Al respecto resulta de interés subrayar que esos pronósticos fueron tildados de irreales, exagerados y absurdos por los expertos que recientemente se reunieron en Estocolmo con motivo de la Semana Mundial del Agua. La opinión prevaleciente fue que las tesis sobre las guerras por el agua ignoran las investigaciones recientes según las cuales los países con escasez hídrica que comparten un organismo vinculado con el agua tienden a hallar soluciones cooperativas más que ingresar en conflictos violentos.

Para Arunabha Ghosh, a cargo de un estudio sobre el agua encargado por el Programa de las Naciones Unidas para el Desarrollo -que será el eje del próximo Informe sobre Desarrollo Humano- hay más acuerdos bilaterales, multilaterales y transfronterizos para compartir el agua que conflictos.

En todo el planeta hay 262 cuencas de ríos internacionales: 59 en África, 52 en Asia, 73 en Europa, 61 en América Latina y el Caribe, y 17 en América del Norte.
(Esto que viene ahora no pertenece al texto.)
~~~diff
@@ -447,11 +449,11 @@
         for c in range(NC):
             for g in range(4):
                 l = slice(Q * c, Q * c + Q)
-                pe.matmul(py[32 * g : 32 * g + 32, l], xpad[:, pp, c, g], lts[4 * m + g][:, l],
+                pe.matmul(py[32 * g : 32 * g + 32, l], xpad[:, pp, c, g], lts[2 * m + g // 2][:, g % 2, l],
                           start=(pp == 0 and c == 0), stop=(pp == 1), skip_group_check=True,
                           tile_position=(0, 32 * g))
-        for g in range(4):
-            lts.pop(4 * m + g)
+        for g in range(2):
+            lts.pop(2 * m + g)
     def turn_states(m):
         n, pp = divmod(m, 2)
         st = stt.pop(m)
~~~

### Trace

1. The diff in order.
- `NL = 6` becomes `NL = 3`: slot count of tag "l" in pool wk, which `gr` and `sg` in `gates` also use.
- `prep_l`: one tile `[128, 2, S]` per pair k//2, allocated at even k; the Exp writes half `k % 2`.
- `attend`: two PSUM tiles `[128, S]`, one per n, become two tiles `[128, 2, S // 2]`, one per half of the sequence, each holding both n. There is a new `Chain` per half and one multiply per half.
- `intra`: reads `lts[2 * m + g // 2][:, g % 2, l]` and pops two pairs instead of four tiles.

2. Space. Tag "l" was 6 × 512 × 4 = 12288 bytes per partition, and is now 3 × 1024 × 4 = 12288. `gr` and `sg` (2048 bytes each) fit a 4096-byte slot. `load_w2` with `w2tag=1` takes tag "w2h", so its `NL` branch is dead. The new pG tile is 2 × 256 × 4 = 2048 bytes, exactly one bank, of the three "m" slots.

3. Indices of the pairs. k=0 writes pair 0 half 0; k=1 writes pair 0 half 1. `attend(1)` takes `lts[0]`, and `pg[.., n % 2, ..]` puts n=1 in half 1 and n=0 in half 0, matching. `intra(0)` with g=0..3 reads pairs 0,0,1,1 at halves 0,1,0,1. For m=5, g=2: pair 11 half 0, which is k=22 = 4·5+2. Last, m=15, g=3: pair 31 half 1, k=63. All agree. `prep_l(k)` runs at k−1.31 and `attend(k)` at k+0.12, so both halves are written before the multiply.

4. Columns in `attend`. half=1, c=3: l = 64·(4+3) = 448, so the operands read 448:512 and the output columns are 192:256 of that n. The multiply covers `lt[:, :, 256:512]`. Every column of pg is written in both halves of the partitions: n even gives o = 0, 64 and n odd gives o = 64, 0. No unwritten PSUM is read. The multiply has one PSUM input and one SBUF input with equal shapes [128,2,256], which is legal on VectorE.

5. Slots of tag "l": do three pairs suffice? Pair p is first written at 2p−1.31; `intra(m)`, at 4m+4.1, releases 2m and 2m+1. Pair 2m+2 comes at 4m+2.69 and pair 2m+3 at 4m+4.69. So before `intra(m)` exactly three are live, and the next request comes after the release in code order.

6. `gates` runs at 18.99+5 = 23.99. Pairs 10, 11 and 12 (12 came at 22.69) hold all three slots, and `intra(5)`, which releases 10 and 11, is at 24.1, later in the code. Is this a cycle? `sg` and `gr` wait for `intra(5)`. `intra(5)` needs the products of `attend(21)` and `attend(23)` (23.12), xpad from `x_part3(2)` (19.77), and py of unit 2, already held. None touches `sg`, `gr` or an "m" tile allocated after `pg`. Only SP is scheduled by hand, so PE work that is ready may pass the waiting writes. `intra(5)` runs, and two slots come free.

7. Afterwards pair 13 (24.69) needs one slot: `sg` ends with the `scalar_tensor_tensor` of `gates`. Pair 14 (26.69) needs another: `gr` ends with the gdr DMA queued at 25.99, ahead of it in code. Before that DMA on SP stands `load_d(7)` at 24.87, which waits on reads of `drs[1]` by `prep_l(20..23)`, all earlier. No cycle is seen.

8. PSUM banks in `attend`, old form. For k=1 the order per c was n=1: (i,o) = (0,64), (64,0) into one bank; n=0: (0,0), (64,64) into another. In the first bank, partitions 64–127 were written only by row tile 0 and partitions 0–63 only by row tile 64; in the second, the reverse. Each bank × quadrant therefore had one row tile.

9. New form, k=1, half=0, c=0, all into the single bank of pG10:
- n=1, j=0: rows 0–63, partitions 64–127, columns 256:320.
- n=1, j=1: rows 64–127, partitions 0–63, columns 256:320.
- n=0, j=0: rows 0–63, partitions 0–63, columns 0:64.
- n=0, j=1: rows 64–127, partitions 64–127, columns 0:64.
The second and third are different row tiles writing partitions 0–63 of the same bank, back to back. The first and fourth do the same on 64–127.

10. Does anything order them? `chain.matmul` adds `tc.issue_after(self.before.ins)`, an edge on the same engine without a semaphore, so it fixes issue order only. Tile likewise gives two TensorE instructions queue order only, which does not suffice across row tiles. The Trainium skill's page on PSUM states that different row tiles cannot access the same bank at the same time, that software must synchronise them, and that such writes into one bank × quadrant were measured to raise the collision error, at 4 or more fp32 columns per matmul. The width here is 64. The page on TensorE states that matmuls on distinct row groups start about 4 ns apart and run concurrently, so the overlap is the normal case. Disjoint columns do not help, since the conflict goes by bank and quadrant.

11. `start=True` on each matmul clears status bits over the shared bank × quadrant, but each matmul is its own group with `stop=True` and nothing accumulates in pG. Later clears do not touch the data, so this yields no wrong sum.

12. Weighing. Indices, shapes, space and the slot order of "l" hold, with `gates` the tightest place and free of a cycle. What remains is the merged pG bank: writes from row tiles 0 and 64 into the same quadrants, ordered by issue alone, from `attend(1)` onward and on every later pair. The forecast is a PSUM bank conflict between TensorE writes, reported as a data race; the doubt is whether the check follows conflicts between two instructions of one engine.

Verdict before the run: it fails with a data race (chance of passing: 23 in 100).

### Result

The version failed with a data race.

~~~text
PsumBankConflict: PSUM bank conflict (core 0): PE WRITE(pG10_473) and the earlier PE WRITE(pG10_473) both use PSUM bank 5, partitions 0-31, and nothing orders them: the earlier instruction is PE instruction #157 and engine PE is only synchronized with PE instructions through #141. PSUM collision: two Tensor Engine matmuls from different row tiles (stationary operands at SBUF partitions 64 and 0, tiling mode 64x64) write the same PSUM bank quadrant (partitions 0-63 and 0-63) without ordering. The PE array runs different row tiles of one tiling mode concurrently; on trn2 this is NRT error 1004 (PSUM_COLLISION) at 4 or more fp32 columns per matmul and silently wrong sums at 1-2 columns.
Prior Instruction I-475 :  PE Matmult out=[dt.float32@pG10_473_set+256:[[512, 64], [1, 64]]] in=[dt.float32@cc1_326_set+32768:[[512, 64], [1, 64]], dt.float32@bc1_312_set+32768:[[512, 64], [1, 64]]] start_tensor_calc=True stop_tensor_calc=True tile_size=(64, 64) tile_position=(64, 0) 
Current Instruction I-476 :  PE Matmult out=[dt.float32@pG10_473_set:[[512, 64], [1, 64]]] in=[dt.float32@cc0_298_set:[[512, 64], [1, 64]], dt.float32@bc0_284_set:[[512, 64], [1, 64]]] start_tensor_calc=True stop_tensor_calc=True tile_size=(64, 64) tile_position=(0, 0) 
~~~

Un tercio de esas cuencas son compartidas por, al menos, dos países. Sin embargo, a pesar del problema potencial, la historia demostró que en las cuencas compartidas es más probable que surja cooperación que conflicto, ya que en los últimos 50 años ha habido en este campo 500 conflictos y 1200 instancias de cooperación.

A título de conclusión

En este tema es conveniente comenzar el análisis a partir de la distinción entre producción y distribución. La producción de agua, como cualquier otro bien y servicio, puede reconocer diferentes formas y, en el sistema actual, ser un objeto de negocio como cualquier otro. Las corporaciones que venden agua embotellada no son responsables de la exclusión de las poblaciones que no tiene acceso a la salubridad

Por otro lado, el derecho al agua es un derecho humano fundamental, pues hace a su supervivencia al igual que el alimento, y corresponde al conjunto de la sociedad, a través de su expresión organizada, garantizar su alcance para todos.

Respecto de las disputas referidas a la disponibilidad territorial de este recurso la historia muestra la tendencia al manejo conjunto de los recursos hídricos compartidos y, a través de esta via, construir confianza e impedir conflictos.

No hay ni habrá guerra del agua. La unica guerra es la que debe darse contra la pobreza y la marginación.